The Mont St Jean ridge, chosen by Wellington as the ground on which he would make his stand after the retreat from Quatre Bras, was a defensive line in the exact image of Torres Vedras of the Peninsula, a natural fortification, a barrier against which, he hoped, the enemy forces would throw themselves and be wrecked in the process. The difference, however, was that the Portugal campaign had been long and drawn-out, a trial of patience and delay. This next battle would be warfare at its rawest and most concentrated, conflict distilled into a single day, as if Wellington and Napoleon had conspired to boil down the military art into its ultimate, bloody essence.
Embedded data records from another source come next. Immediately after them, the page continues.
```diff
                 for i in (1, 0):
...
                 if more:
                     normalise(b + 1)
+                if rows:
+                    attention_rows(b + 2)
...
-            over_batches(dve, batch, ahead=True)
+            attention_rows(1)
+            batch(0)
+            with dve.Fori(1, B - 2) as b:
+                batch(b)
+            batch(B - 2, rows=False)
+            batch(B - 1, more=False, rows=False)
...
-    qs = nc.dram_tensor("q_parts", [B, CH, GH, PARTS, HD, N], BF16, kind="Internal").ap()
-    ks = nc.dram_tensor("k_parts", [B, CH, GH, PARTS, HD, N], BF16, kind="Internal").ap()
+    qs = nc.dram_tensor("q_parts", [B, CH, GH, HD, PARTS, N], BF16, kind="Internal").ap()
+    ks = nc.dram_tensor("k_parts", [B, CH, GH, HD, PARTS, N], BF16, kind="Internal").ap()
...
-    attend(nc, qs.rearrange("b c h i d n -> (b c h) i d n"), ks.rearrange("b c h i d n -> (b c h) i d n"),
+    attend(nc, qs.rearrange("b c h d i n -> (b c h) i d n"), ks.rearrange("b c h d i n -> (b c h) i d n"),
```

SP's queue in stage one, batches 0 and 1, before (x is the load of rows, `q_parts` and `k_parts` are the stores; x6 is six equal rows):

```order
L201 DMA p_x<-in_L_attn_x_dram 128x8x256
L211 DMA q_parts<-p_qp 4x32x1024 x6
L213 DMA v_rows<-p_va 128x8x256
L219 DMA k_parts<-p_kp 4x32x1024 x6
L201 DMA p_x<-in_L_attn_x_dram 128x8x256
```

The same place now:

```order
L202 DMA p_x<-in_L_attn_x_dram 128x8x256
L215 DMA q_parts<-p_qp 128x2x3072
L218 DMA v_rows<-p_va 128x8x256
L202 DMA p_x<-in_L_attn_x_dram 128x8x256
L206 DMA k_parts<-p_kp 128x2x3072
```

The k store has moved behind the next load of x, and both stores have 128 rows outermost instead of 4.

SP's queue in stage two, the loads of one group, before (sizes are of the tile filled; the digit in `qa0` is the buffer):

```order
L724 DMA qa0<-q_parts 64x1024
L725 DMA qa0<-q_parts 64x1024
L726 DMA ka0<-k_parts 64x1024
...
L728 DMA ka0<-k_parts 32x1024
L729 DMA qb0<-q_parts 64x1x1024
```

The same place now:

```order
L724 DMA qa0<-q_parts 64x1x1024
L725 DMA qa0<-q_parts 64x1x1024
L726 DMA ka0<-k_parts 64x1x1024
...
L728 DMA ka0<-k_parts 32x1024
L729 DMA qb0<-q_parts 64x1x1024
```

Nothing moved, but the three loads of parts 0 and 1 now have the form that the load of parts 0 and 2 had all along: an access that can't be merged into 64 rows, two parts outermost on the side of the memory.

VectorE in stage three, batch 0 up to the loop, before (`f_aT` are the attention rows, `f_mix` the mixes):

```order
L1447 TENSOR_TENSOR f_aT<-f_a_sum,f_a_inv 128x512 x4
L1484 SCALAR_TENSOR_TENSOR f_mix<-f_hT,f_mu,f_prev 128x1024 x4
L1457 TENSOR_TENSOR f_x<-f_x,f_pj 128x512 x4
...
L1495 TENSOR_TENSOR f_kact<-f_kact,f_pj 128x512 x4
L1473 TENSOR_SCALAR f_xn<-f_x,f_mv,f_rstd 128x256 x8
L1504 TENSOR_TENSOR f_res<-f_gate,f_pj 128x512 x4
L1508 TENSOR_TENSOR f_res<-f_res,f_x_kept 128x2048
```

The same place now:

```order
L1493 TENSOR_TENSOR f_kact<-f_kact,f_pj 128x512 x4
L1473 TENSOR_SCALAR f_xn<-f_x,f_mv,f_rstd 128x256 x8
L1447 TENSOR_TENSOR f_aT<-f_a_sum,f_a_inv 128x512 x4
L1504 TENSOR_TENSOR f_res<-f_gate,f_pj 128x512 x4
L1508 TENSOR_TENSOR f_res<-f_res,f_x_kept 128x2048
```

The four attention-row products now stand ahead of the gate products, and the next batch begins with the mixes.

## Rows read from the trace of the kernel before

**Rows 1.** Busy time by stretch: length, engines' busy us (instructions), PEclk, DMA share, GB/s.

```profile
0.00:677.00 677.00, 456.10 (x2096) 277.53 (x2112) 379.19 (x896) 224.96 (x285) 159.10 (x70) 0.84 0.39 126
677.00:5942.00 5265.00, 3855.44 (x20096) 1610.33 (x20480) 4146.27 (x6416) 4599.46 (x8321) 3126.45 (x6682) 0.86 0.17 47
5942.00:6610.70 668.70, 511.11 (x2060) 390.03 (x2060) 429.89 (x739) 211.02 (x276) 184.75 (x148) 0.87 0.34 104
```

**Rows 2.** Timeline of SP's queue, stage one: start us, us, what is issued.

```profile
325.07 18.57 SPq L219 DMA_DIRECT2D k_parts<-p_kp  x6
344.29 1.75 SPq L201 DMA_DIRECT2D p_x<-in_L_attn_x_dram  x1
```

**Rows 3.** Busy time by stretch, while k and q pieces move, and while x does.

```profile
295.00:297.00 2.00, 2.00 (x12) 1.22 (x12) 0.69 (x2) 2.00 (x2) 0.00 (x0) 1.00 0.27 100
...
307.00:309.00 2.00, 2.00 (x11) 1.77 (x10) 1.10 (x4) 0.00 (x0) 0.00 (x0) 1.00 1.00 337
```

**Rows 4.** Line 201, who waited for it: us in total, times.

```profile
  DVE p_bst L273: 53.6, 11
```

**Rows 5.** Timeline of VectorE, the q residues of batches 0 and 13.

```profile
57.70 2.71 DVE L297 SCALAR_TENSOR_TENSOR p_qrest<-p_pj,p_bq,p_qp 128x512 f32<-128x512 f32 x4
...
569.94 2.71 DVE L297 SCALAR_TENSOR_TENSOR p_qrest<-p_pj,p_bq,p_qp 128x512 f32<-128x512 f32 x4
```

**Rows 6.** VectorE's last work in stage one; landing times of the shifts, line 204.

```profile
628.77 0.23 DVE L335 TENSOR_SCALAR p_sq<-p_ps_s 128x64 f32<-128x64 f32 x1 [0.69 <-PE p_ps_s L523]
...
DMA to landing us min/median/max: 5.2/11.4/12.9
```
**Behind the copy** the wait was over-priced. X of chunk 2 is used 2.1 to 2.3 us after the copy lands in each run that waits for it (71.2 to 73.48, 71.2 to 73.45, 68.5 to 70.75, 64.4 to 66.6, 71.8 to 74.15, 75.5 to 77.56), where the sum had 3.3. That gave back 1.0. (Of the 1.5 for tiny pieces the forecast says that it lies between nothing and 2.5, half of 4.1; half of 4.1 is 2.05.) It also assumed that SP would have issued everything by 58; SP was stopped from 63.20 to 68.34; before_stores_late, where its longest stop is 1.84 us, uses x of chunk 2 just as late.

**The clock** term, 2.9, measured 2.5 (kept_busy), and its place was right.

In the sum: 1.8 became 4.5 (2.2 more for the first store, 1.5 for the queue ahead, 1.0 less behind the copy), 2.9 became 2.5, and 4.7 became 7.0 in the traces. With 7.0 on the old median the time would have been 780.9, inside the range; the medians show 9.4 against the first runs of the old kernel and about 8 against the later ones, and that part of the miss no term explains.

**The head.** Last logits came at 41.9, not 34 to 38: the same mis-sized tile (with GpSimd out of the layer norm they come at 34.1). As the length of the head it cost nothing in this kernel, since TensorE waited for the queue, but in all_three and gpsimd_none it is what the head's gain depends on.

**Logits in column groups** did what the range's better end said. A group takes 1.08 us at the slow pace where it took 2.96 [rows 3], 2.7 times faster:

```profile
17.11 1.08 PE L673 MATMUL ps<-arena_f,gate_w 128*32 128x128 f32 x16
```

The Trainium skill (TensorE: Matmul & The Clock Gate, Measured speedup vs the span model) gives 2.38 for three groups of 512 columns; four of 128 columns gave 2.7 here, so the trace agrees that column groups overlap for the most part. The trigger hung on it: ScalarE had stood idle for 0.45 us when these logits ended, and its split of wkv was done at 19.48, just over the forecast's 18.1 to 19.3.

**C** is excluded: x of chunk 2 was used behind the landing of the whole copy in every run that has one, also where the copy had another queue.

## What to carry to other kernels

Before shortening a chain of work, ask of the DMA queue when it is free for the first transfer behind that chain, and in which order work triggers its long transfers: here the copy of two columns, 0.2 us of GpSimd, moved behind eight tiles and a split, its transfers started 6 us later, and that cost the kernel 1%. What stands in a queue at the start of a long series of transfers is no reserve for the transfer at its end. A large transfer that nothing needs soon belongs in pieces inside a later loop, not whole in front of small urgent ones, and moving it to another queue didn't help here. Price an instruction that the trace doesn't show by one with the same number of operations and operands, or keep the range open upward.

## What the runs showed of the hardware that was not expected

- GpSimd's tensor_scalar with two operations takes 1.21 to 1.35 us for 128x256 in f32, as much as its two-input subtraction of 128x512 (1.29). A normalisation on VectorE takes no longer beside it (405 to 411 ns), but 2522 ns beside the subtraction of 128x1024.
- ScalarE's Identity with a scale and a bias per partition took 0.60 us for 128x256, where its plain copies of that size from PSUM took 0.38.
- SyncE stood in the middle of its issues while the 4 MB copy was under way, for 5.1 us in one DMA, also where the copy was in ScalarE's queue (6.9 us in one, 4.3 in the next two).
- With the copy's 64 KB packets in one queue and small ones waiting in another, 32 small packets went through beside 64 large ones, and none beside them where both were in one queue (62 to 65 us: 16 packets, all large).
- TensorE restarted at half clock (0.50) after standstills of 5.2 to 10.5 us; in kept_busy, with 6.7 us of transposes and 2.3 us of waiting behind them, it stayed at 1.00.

‘I had never yet heard of a battle in which everybody was killed,’ thought Lt. John Kincaid of the 95th Rifles. ‘But this seemed likely to be an exception.’
But there was still hope. An hour before midnight, on the night before the battle, the terms of the deal between the two armies which faced Napoleon were finally sealed. Blücher, at Wavre, received full details of the Anglo-Allied army’s position, and heard Wellington’s request for the assistance of one corps. ‘Gneisenau has given in,’ Blücher told the British officer waiting for a reply. ‘We are going to join the Duke.’ He promised to lead the troops himself against the enemy’s right flank as soon as Napoleon made any move against the Duke. The two armies would cooperate after all.
But the day ahead would stretch their fragile trust to breaking-point. William Siborne would find that it had still not been repaired when he came to make his Model.